Origin/Country: UNITED STATES
Design Description: SILVER COMMEMORATIVES
Item Description: 50C 1938 OREGON TRAIL
Full Grade: NGC MS 65
Owner: gherrmann44

Set Details

Custom Sets: The Coins and Medals of Laura Gardin Fraser
Competitive Sets: Garys Old Commemoratives   Score: 463
Research: NGC Coin Explorer NGC Coin Price Guide

Owner Comments:

The editor of “The Numismatist” in a November 1926 editorial declared that the bold and striking design of the Oregon Trail Memorial Half-Dollar was “much more appropriate for a medal than a coin”. Though the editor may have been technically correct, the collectors have had the last say as evidenced by an article by Q. David Bowers appearing in the October 1998 issue of “The Numismatist”. In that article Q. David Bowers writes that the “Society for United States Commemorative Coins” voted the Oregon Trail Memorial Half-Dollar their favorite commemorative.

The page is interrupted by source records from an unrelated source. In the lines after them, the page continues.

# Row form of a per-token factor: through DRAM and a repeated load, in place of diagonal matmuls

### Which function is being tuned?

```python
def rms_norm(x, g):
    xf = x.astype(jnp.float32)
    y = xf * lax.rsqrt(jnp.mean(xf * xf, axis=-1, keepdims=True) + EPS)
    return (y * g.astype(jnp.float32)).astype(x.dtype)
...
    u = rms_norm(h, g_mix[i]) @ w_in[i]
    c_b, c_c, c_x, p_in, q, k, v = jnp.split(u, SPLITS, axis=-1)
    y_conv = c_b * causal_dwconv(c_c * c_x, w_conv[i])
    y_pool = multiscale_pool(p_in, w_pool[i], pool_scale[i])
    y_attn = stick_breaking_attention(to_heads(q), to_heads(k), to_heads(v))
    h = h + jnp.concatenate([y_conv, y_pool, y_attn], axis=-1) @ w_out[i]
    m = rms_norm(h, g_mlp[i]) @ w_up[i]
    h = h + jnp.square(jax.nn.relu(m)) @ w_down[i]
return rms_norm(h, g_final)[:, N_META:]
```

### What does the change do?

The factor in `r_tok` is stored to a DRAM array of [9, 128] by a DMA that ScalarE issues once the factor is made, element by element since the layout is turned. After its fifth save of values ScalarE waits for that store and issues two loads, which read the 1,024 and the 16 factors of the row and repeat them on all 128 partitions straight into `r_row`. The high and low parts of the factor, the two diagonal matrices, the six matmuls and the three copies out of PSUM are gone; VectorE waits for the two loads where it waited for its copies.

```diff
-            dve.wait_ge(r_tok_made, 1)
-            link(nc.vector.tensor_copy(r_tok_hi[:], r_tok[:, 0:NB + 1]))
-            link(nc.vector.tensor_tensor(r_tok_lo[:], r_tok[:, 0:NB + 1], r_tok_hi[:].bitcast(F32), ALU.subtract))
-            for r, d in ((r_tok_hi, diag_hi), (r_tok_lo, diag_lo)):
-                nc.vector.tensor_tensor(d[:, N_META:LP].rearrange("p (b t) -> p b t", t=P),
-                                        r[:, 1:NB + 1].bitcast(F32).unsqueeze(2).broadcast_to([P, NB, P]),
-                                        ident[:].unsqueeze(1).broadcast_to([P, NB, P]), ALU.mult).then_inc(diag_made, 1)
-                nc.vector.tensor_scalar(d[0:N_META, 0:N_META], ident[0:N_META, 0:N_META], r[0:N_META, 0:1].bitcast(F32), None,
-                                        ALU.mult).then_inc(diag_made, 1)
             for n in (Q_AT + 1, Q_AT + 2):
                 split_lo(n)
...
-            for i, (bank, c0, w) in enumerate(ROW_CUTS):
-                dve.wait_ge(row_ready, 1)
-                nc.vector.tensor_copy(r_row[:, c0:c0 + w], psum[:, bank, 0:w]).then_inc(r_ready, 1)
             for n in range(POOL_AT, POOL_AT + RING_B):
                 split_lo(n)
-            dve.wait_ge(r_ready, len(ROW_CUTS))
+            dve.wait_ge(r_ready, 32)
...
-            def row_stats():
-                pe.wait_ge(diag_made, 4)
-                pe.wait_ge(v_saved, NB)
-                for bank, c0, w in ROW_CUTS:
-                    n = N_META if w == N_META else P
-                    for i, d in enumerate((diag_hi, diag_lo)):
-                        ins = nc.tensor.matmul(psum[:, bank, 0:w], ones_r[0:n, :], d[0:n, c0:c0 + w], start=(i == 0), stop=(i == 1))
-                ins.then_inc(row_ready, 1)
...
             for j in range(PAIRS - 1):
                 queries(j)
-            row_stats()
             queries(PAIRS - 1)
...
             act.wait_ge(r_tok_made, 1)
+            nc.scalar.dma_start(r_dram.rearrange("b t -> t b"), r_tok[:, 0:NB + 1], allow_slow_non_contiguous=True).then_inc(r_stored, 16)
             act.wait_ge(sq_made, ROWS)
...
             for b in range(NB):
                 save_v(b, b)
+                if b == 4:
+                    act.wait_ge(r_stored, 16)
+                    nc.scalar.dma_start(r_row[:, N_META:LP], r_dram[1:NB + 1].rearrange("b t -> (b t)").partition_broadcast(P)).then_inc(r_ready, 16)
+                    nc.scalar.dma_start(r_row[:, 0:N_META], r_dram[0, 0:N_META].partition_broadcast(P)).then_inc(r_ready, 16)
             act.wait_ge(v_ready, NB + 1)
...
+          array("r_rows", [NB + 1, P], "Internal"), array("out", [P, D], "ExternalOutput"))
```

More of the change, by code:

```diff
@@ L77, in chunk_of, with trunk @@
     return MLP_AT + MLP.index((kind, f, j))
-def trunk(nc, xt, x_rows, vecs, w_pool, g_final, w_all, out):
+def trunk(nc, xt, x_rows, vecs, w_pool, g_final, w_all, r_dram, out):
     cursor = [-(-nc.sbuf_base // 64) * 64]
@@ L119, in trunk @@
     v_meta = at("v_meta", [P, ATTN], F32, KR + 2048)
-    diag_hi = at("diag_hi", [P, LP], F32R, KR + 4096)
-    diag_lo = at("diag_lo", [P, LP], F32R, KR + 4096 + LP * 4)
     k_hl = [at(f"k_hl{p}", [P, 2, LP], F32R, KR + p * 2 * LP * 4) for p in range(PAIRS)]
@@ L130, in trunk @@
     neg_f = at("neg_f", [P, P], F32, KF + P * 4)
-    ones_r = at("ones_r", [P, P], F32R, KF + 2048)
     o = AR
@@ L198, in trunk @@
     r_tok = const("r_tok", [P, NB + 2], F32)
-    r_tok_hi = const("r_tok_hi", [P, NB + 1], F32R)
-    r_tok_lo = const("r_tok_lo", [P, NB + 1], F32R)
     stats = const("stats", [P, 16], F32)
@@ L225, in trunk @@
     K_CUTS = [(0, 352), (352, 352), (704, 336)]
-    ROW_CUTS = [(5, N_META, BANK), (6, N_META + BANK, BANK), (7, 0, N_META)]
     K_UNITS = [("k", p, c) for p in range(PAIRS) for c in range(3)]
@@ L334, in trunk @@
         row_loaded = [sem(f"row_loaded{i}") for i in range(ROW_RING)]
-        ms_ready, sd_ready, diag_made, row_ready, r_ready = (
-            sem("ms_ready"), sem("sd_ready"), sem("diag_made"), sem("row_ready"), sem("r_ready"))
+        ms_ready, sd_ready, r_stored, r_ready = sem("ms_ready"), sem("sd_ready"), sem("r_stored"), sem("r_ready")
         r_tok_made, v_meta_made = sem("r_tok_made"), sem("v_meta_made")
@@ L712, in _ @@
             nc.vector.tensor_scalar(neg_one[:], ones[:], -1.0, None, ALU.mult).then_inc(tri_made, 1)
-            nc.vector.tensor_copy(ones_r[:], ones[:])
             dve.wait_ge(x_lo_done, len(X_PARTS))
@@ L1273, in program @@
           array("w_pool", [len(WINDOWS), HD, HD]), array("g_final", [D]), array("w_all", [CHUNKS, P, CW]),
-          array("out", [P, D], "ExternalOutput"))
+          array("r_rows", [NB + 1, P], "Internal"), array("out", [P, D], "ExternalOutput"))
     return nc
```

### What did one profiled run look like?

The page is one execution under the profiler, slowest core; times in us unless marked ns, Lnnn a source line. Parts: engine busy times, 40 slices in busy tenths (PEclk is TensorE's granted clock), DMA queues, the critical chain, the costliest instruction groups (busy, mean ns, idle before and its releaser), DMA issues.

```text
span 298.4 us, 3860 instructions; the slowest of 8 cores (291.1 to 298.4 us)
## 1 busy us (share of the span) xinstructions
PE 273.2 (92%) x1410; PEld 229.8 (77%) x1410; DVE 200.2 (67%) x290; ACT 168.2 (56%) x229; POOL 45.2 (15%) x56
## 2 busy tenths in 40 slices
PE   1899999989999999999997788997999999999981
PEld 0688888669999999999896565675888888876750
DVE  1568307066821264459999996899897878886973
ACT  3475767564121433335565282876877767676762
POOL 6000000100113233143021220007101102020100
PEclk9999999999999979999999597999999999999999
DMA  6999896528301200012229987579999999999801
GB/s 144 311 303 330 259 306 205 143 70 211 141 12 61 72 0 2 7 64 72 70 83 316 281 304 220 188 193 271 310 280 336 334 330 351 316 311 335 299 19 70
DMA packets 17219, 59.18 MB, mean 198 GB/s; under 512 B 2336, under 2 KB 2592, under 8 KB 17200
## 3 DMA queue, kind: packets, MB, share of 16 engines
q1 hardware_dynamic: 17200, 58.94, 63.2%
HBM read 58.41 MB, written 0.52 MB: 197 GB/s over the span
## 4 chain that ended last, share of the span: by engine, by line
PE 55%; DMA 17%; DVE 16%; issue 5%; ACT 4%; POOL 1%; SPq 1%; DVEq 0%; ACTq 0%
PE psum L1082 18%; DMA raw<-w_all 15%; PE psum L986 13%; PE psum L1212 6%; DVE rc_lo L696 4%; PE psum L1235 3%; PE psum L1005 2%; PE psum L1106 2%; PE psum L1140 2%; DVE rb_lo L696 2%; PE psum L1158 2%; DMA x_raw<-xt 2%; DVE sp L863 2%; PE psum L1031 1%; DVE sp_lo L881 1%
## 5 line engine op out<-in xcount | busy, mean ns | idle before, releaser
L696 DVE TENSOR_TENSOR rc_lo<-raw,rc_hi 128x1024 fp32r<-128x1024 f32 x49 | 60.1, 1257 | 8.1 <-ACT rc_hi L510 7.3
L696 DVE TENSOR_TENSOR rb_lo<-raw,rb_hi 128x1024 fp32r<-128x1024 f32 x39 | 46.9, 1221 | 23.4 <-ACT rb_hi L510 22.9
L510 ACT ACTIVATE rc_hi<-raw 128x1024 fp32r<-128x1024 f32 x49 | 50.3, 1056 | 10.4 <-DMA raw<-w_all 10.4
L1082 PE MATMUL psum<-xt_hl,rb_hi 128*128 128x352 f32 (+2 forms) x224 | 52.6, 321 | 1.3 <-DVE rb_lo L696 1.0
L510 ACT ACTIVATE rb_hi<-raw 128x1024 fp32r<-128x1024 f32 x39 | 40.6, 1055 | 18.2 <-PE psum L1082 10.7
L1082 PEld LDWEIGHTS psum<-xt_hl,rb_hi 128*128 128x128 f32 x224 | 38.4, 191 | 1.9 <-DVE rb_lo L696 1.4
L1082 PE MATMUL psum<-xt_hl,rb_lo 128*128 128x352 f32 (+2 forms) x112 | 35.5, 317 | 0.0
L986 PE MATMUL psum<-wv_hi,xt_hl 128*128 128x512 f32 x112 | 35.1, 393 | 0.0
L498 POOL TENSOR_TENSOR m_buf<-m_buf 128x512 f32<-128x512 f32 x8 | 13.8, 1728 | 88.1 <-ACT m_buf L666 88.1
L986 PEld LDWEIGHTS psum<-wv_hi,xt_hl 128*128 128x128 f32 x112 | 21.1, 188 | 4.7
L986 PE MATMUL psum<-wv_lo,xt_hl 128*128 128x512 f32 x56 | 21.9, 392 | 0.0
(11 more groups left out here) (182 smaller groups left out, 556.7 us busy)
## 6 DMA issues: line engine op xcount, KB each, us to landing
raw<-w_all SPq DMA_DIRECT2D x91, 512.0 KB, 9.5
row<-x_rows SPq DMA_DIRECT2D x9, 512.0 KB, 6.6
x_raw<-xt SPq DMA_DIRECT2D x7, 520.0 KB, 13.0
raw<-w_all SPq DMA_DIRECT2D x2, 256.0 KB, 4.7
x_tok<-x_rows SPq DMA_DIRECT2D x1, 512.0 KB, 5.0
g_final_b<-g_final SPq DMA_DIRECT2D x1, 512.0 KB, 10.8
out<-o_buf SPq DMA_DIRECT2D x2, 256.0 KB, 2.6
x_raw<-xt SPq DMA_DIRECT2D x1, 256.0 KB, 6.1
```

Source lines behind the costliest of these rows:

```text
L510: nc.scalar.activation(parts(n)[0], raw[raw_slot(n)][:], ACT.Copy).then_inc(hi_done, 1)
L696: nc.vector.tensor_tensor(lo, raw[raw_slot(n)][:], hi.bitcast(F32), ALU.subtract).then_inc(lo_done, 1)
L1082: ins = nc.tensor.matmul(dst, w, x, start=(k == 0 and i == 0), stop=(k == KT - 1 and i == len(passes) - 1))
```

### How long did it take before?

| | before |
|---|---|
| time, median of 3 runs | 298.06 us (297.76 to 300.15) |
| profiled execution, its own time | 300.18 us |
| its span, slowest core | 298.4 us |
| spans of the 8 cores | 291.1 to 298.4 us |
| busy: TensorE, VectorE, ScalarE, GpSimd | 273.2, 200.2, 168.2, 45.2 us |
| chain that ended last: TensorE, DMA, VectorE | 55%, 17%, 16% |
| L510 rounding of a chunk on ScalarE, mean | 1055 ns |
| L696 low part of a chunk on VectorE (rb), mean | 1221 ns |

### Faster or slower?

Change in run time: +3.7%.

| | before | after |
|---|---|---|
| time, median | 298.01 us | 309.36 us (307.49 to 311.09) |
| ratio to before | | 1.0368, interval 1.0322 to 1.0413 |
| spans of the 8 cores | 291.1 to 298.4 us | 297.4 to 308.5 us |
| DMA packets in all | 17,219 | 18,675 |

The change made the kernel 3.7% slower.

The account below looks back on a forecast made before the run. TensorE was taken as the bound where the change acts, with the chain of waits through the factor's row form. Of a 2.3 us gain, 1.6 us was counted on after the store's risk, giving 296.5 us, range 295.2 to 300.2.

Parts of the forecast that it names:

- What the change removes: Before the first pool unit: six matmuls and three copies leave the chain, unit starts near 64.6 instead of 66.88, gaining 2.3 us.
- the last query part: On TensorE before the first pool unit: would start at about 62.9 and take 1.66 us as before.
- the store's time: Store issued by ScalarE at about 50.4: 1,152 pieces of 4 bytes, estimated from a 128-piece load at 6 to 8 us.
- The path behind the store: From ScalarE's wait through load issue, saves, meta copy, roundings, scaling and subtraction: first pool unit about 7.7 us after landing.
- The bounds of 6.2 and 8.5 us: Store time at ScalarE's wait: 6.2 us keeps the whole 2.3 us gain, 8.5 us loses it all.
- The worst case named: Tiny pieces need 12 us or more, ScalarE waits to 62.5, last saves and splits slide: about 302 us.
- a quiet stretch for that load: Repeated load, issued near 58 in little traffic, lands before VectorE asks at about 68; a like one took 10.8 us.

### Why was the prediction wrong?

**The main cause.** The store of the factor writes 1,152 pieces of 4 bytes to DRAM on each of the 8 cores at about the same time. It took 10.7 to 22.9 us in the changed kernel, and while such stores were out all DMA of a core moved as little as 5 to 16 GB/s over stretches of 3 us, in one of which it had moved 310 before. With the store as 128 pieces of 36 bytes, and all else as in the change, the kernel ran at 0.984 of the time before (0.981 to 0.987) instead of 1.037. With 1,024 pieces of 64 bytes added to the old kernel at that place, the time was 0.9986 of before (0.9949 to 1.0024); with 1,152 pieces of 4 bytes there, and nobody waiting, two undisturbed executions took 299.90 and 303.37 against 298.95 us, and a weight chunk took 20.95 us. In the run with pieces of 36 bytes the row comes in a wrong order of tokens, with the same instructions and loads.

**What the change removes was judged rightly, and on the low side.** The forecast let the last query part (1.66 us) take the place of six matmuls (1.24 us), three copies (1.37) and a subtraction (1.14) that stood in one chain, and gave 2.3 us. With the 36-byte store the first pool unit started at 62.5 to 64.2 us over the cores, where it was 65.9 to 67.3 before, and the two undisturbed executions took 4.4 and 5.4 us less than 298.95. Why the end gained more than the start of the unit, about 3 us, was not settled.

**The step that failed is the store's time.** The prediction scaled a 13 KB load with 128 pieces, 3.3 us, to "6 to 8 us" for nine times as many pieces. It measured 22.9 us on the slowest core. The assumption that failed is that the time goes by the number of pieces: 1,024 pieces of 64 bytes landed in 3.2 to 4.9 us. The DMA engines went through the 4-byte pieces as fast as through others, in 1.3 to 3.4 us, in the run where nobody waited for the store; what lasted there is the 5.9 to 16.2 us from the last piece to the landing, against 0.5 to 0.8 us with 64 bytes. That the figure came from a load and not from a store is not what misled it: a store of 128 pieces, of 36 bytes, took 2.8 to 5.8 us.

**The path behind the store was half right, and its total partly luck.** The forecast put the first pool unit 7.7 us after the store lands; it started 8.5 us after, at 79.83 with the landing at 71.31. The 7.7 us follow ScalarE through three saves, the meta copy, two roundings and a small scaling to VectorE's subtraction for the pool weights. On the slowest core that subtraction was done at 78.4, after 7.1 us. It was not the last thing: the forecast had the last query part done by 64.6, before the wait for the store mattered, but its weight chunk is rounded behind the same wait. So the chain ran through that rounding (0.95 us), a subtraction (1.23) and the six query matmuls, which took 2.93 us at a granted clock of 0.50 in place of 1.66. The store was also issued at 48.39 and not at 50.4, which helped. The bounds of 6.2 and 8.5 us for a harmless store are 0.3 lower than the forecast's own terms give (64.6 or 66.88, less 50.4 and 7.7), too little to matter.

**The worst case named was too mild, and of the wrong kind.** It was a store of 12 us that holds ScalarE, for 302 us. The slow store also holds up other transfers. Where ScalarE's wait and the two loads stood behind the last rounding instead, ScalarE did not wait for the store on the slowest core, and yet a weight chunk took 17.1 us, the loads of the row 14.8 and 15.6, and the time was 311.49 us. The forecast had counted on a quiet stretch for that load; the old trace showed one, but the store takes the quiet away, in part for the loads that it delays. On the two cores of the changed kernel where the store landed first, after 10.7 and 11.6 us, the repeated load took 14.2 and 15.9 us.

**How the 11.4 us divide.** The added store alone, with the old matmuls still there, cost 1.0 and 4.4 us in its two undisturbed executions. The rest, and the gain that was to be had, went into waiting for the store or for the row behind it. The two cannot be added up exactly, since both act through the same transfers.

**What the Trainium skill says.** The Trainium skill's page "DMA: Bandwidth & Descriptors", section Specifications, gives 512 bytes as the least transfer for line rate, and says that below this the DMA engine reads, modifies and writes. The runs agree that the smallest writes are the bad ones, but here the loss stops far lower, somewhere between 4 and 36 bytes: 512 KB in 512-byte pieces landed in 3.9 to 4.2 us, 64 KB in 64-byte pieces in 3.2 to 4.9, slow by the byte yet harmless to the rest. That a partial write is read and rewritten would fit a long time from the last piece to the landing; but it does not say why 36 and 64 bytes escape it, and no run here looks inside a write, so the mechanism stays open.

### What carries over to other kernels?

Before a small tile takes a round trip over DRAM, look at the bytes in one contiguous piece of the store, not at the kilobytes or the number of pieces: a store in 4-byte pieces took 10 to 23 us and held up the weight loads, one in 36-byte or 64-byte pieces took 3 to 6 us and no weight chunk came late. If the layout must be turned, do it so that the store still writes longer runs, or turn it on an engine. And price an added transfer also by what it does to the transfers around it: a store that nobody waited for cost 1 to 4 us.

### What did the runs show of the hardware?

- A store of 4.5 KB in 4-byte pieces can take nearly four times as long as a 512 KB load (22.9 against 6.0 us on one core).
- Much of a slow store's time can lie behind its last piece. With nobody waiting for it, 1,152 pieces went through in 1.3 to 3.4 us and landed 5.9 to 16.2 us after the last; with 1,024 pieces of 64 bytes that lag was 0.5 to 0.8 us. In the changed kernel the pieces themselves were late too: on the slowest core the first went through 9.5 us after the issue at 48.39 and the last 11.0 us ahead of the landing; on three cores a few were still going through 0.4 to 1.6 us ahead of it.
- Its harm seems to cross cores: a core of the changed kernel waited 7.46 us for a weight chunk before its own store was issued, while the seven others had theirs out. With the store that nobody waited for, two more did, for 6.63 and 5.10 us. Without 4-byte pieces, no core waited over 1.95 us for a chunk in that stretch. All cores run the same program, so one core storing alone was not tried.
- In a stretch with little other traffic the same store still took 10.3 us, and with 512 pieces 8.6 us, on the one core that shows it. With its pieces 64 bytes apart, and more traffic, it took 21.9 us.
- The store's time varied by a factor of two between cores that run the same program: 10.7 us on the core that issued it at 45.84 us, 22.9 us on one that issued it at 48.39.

The design of the Oregon Trail Memorial Half-Dollar isn’t the only component of this coin that endears it to collectors. For the collector interested in the history behind the coin, and the history of the coin, this coin has something for everyone. First, without the determination of Ezra Meeker and Dr. Minnie Howard there is no Oregon Trail Memorial Half-Dollar. Ezra Meeker first traversed the Oregon trail in 1852 with his wife and newborn child and sought to raise funds in order to place markers along the trail. Dr. Minnie Howard was a resident of Pocatello, Idaho which is in close proximity to Fort Hall, a major stop along the trail. Through their efforts, Congress authorized the minting of up to 6 million coins! Then there was the mismanagement of the proceeds from the coins by the Oregon Trail Memorial Association. On top of that there was an attempt to increase sales to collectors by introducing coins with different dates and mints.[1] And if that isn’t enough there is confusion as to which is the obverse of this coin, the wagon side or the Indian side? Incidentally, the wagon side is considered to be the obverse by the US Mint while the Frasers consider the Indian side as the obverse.[2]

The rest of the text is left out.